For
three decades, U.S. foreign policy has run on inertia and called it
strategy. The Cold War had ended, but the United States nonetheless
retained its Cold War alliances. The Soviet Union had disappeared, but
the absence of a major threat produced much the same prescription as the
presence of a major threat had: just as the U.S. military had defended
“the free world,” now it would become the guardian of the whole world.
When problems appeared, successive administrations generally took them
as reasons to expand U.S. deployments. Even if its bid for primacy had
created or exacerbated those problems, Washington had the solution: more
and better primacy.
Now the war in Ukraine is tempting policymakers to repeat that mistake
in an exceedingly consequential way. Just when President Joe Biden had
been trying to prioritize security in Asia and prosperity for the
American middle class, advocates of U.S. primacy are seizing this
emotionally charged moment to insist that post–Cold War path dependency
prevail. Rather than pivot to Asia, they argue, the United States must
now build up its military presence in Europe to contain an assertive
Russia, even as it strengthens its Indo-Pacific defenses to contain a
rising China.
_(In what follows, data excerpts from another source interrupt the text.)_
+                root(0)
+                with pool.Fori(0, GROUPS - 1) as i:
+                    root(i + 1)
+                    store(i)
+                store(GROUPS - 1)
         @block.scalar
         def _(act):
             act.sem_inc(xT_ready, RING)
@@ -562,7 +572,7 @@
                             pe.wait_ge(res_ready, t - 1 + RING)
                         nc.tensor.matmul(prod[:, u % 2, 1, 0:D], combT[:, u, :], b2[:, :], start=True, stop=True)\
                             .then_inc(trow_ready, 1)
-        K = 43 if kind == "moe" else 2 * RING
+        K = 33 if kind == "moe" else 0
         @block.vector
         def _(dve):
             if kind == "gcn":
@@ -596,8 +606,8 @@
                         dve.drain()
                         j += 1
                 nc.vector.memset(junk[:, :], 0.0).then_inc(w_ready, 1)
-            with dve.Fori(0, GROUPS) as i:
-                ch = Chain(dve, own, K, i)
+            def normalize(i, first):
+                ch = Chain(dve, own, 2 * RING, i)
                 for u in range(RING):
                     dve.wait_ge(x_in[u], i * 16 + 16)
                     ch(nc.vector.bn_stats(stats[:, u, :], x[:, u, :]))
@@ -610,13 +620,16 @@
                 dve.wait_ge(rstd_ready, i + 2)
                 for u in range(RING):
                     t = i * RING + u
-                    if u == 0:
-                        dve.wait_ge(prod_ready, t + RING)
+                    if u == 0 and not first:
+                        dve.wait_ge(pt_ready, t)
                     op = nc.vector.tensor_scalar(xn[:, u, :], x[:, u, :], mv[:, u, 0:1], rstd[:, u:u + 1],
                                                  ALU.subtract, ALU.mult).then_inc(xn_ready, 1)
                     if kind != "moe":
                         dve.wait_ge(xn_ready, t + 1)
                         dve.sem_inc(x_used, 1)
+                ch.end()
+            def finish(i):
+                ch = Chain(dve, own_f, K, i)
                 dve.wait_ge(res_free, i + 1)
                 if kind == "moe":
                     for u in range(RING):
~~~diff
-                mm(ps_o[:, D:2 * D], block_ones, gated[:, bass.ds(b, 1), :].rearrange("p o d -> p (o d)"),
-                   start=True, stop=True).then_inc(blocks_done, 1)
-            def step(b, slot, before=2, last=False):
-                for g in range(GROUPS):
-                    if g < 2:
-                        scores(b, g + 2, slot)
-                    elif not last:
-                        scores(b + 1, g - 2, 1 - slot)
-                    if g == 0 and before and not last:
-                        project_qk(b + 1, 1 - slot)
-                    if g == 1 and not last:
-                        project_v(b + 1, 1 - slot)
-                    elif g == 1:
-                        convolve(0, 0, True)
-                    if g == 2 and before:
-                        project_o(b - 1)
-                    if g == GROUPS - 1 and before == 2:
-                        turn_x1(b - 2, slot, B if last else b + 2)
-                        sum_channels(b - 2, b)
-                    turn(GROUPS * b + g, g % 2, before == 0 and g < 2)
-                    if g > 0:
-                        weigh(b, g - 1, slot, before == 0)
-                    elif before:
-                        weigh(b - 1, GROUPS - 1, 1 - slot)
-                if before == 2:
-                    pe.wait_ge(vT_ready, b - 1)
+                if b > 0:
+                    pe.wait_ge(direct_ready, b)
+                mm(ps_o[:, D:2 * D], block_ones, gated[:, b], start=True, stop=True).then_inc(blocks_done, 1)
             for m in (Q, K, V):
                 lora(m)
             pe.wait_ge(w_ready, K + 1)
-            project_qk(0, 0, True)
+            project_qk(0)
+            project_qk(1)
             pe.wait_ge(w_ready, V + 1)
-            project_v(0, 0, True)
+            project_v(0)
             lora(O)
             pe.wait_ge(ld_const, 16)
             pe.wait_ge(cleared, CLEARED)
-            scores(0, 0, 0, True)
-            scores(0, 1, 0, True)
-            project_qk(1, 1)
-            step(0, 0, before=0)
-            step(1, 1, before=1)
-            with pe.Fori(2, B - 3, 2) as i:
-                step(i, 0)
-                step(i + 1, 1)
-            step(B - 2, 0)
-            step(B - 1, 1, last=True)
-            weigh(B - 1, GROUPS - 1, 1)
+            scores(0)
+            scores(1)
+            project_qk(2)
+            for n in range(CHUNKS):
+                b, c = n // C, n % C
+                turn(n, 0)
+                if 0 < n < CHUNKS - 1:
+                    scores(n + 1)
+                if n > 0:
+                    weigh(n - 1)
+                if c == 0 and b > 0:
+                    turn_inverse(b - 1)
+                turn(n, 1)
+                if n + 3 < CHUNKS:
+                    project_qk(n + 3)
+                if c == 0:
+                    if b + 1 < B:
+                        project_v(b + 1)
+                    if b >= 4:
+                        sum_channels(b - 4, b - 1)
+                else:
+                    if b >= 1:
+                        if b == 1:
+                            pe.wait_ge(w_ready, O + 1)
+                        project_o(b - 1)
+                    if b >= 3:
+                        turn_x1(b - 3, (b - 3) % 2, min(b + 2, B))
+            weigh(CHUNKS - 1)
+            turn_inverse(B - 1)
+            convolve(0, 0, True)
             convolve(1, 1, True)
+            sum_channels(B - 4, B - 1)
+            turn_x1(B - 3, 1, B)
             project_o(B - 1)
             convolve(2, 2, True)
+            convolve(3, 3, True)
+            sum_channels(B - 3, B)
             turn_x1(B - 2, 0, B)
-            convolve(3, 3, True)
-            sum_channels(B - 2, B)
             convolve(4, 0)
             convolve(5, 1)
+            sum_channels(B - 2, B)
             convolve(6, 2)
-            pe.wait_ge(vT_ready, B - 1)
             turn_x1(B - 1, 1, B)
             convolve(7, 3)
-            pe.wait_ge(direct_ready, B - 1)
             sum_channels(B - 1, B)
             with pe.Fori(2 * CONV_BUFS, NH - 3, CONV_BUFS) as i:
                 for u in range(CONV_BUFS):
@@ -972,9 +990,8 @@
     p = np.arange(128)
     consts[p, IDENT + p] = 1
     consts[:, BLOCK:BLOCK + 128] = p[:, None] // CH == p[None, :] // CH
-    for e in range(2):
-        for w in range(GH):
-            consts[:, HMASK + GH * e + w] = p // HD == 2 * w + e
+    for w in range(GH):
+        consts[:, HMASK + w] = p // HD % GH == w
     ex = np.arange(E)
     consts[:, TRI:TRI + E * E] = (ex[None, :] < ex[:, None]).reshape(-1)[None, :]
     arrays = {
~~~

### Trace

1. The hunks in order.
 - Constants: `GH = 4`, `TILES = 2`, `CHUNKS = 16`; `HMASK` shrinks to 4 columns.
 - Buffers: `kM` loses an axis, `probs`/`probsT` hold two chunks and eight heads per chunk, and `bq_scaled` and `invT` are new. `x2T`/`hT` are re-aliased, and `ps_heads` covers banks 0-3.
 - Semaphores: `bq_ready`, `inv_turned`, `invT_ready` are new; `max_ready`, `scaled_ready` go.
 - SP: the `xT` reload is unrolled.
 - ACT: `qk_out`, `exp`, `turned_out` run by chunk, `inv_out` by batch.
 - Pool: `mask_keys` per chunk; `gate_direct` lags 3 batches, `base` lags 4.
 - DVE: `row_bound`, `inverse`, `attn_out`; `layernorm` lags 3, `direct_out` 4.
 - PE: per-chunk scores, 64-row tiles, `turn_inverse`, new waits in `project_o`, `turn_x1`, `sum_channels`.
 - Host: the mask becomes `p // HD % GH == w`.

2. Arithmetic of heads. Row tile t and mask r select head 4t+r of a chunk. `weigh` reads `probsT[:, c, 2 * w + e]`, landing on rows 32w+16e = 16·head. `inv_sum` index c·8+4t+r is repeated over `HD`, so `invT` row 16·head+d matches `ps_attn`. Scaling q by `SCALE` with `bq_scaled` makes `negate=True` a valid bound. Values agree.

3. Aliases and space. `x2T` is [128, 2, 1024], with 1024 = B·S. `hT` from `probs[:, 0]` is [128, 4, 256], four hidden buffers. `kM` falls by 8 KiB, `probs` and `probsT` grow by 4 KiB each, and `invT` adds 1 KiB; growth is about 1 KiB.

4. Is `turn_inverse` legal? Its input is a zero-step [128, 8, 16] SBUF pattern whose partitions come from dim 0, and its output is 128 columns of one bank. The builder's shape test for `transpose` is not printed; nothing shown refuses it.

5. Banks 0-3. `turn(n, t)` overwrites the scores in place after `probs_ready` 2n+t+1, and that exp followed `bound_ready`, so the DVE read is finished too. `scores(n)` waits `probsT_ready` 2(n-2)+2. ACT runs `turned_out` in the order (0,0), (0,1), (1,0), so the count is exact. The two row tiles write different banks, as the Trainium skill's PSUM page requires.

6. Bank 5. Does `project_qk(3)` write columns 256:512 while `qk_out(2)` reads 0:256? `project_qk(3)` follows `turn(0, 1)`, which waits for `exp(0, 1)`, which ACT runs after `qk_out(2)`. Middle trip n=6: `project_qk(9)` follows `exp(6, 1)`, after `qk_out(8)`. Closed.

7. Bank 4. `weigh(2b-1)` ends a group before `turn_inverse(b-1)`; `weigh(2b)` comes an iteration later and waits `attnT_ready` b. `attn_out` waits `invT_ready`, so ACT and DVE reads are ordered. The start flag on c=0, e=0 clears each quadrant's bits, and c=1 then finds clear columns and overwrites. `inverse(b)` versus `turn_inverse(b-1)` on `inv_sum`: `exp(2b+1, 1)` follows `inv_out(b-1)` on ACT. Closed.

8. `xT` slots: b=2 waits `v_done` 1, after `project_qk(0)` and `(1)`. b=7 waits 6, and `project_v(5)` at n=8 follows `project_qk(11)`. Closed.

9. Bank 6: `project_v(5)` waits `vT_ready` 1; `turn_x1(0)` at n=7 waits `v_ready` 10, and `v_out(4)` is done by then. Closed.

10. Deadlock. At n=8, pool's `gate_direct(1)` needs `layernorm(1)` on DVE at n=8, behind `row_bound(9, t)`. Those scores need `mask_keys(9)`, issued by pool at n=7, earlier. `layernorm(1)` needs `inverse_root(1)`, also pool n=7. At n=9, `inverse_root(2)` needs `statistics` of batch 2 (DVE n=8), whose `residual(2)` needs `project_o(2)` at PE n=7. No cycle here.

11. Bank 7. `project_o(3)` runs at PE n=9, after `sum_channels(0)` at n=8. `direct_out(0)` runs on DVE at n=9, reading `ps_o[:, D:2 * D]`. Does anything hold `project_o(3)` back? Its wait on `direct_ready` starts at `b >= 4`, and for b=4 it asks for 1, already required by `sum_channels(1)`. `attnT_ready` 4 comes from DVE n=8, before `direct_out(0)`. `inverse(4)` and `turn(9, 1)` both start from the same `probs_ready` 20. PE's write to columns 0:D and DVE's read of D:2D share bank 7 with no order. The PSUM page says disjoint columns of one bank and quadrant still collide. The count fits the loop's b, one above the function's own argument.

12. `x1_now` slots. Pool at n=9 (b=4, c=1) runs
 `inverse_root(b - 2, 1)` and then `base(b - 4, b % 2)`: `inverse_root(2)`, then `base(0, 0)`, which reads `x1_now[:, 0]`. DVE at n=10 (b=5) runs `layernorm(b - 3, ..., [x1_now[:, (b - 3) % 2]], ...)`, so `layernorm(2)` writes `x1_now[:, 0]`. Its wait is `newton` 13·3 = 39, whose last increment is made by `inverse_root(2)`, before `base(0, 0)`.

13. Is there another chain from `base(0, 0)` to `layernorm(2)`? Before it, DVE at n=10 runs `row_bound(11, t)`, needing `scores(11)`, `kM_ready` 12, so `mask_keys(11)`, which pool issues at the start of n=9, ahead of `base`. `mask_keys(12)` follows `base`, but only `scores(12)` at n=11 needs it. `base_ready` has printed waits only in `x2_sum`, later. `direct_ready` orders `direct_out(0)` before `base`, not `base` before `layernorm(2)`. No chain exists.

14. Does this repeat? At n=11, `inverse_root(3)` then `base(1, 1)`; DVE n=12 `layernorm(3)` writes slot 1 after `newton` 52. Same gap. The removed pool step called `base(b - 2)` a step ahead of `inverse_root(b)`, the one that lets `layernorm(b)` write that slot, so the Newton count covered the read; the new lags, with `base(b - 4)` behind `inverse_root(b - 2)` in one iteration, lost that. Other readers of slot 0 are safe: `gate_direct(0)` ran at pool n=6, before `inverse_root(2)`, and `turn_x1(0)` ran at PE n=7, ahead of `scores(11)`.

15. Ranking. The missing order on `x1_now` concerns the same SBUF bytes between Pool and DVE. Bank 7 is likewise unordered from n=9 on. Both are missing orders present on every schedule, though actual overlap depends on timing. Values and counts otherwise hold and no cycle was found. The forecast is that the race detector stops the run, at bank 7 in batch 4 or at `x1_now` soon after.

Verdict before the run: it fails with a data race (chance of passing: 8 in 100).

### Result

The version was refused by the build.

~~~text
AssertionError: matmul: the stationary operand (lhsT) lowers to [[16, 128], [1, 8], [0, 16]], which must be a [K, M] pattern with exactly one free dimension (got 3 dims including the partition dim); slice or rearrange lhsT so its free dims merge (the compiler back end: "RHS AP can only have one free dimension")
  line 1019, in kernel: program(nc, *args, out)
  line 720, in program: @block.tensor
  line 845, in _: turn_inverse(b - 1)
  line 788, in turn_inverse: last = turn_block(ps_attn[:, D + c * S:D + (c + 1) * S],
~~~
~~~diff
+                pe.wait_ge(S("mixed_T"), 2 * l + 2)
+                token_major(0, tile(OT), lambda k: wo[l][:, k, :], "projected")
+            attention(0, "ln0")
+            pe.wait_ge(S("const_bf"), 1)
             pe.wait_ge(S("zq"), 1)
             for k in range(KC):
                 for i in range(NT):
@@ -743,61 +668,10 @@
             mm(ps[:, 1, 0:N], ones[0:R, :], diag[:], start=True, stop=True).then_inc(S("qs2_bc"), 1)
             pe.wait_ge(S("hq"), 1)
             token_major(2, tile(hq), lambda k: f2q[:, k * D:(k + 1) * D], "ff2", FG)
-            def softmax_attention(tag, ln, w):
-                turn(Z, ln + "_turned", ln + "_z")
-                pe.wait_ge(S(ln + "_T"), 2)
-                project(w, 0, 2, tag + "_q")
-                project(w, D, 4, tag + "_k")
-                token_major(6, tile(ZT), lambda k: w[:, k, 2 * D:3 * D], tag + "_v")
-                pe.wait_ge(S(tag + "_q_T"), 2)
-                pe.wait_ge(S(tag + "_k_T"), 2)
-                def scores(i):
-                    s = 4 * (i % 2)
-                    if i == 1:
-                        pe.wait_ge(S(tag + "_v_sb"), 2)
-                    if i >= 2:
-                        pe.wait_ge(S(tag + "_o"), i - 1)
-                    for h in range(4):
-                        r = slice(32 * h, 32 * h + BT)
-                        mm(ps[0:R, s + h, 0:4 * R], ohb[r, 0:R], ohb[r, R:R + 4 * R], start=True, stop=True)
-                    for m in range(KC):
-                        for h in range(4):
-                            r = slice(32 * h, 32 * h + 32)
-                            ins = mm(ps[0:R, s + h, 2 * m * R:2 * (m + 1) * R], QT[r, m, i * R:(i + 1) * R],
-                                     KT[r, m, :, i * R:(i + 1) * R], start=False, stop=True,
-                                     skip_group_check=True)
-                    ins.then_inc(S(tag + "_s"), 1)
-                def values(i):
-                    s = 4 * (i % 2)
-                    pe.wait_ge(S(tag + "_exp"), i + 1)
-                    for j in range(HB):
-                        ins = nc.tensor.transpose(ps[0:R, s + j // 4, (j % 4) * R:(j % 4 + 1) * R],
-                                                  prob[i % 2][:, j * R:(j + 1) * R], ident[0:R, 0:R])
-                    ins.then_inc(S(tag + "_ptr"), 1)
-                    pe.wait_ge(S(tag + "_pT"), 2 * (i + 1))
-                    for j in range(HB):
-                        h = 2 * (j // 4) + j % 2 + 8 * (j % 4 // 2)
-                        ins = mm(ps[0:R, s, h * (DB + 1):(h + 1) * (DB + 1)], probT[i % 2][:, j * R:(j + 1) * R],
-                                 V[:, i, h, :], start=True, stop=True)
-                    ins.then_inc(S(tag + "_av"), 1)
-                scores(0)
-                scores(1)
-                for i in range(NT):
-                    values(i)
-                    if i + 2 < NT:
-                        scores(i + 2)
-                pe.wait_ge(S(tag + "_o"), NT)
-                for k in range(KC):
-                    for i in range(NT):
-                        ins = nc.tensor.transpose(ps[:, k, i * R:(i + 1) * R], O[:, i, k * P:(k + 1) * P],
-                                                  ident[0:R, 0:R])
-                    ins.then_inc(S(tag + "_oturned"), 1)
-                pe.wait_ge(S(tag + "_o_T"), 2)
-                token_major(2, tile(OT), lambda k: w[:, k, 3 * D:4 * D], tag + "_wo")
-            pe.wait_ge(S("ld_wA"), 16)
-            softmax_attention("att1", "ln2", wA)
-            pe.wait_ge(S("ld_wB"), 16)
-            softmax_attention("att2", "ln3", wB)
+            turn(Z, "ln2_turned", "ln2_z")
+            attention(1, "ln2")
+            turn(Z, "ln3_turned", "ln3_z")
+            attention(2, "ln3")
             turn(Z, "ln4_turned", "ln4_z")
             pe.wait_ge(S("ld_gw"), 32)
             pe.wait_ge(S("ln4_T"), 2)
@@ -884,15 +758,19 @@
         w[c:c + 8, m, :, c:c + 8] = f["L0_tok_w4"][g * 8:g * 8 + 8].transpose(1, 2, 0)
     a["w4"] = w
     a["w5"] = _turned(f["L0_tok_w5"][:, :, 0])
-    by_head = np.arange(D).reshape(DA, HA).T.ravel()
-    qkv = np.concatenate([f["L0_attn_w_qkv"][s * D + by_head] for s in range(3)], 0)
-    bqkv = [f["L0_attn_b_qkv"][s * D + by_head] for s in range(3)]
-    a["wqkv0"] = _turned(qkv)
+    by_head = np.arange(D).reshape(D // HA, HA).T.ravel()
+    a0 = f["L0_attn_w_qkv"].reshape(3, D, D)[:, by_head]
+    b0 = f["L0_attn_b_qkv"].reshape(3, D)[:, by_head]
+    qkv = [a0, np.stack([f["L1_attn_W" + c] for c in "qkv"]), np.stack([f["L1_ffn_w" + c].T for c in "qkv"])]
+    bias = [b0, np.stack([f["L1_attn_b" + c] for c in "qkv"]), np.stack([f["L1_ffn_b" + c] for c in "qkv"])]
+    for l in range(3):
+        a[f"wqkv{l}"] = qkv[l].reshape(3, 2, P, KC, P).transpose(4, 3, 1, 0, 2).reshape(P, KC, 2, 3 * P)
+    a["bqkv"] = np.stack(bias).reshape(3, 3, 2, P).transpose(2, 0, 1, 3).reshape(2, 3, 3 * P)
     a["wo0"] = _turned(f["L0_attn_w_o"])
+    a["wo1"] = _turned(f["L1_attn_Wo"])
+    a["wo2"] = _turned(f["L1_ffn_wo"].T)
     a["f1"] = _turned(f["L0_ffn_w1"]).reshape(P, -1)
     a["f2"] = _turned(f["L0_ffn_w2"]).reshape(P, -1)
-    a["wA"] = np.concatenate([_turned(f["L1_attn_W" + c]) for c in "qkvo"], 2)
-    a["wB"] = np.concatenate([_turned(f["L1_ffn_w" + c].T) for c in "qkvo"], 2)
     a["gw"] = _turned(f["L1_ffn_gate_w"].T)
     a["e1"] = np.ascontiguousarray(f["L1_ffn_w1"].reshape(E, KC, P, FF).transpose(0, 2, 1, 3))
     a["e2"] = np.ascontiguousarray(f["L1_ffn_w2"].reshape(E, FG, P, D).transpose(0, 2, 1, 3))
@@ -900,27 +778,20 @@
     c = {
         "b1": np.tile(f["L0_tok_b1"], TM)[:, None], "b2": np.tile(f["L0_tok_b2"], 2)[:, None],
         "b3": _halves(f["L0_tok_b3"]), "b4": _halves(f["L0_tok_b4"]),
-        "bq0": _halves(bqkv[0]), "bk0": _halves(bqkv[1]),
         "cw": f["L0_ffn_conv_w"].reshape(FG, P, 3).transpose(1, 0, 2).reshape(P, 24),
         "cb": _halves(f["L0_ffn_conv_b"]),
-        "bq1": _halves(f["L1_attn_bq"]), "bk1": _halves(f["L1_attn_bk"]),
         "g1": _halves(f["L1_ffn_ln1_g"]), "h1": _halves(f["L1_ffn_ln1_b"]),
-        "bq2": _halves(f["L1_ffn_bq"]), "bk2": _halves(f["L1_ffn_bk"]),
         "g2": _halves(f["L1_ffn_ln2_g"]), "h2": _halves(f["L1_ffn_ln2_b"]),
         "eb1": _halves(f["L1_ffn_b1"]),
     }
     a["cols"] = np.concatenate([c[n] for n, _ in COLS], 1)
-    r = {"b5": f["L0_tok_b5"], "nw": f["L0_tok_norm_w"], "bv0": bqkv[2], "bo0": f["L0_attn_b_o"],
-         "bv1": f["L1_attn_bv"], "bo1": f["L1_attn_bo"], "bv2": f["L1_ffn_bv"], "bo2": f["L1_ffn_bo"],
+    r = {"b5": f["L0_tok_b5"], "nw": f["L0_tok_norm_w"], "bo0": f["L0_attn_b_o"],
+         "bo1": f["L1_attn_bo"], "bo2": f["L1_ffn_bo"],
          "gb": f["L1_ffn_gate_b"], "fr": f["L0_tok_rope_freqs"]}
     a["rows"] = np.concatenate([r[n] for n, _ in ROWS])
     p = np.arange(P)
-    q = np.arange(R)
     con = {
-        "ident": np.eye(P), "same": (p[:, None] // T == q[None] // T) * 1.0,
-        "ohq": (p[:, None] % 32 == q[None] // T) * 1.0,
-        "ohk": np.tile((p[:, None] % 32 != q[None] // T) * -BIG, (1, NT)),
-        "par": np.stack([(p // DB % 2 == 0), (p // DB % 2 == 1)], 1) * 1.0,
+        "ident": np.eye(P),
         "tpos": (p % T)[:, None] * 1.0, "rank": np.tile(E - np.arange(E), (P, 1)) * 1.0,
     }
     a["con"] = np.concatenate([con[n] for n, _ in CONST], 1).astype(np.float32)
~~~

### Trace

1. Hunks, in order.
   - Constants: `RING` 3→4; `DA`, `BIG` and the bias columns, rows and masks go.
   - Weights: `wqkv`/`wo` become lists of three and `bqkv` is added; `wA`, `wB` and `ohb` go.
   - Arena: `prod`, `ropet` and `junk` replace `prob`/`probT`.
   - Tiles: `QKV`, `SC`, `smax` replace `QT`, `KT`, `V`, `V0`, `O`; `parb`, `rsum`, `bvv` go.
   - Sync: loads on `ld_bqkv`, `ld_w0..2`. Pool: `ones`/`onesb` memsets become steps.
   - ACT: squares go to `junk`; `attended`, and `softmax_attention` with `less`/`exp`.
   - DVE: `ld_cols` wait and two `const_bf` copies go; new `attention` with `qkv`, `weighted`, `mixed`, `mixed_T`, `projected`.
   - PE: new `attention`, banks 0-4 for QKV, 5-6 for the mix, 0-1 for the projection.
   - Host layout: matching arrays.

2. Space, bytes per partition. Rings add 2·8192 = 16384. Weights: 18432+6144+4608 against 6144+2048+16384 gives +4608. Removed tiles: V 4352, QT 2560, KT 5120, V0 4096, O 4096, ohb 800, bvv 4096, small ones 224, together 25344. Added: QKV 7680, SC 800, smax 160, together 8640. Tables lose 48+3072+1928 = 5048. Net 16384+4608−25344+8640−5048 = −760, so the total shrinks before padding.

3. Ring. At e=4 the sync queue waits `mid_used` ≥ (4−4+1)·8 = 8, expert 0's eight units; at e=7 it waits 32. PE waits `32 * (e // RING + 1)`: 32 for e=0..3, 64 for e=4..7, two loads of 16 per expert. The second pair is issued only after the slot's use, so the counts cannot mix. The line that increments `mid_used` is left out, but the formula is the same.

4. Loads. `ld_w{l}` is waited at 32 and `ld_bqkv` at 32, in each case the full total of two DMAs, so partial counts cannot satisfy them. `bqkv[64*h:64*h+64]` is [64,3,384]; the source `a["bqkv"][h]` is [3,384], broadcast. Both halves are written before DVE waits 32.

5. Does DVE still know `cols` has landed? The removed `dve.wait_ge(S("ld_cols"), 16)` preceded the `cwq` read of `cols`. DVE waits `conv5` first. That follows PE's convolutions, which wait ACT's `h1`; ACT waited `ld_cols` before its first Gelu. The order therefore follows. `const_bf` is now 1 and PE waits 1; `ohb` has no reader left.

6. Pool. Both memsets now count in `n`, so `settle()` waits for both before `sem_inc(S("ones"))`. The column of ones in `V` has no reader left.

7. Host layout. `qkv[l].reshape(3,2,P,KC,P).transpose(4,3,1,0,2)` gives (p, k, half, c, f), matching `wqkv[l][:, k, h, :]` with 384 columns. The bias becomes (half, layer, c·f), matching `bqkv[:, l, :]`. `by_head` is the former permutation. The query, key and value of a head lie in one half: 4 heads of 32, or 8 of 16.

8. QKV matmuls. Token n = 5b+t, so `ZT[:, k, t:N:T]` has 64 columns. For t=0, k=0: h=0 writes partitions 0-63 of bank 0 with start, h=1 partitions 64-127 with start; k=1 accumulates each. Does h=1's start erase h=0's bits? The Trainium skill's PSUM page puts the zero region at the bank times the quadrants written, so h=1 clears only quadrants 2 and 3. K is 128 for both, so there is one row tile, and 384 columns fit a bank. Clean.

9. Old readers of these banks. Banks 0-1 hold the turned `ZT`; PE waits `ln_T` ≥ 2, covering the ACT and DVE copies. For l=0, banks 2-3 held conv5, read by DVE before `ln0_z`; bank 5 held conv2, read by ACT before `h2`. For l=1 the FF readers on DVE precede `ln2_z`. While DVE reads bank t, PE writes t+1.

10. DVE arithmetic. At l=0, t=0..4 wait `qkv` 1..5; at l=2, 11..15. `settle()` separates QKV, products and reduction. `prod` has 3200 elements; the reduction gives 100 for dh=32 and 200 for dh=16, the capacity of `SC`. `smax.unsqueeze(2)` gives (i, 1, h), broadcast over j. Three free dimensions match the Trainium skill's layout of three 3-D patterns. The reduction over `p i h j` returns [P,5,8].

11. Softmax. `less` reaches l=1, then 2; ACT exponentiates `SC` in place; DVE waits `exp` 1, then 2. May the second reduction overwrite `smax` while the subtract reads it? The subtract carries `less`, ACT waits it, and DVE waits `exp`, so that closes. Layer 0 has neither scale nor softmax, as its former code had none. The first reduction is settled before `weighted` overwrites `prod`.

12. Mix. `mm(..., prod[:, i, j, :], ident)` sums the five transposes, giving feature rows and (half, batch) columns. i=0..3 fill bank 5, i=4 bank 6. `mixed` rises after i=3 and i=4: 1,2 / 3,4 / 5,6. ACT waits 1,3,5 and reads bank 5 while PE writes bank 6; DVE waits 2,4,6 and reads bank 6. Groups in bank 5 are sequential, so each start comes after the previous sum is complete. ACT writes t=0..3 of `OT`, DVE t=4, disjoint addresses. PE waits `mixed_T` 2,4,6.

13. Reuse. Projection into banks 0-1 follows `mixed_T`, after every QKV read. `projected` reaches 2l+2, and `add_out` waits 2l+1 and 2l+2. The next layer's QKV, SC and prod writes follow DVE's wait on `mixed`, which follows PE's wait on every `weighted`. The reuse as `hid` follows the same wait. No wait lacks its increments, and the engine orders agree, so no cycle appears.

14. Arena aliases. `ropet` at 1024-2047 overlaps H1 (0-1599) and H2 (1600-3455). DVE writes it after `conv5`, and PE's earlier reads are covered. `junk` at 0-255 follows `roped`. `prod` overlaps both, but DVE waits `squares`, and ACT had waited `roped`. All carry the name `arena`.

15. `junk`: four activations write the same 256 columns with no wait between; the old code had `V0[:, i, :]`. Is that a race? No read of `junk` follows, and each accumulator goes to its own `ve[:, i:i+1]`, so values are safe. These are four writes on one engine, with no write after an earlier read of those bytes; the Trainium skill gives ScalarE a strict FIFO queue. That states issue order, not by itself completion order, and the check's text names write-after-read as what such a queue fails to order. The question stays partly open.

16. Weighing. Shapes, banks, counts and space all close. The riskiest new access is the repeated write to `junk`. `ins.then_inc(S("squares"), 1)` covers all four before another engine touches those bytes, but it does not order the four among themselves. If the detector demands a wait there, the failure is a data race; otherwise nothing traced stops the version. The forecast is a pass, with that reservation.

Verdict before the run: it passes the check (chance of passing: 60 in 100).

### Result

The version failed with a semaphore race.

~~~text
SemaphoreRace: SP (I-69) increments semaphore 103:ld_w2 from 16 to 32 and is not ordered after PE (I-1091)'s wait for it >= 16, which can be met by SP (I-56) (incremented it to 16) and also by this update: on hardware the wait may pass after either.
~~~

They admit their proposal would cost hundreds of billions
of dollars more in defense spending and put U.S. forces on the front
lines of two potential great-power wars, but they think the price is
worth it.
The Biden administration should decline this invitation to wage a risky
global cold war. Although the invasion of Ukraine has revealed Russian
President Vladimir Putin’s willingness to take risks in the pursuit of
aggression, it has also exposed the weakness of the Russian military and
economy. If anything, the war has strengthened the case for strategic
discipline, by offering a chance to encourage Europe to balance against
Russia while the United States concentrates on security in Asia and
renewal at home. Such a division of labor is fair and sustainable. It
would put the United States in the best position to limit the fallout
from the war in Ukraine and achieve long-term peace and stability in
Europe and beyond. Primacy’s lure is strong in Washington, but a more
restrained approach is better.
DÉJÀ VU
Since Russia’s invasion began, advocates of U.S. primacy have contended
that the war demands not only an immediate response from the United
States but also an enduring grand-strategic shift. Riding a wave of
anti-Russian sentiment, they want the Biden administration to cast aside
the new, Asia-centric posture that it had been expected to roll out.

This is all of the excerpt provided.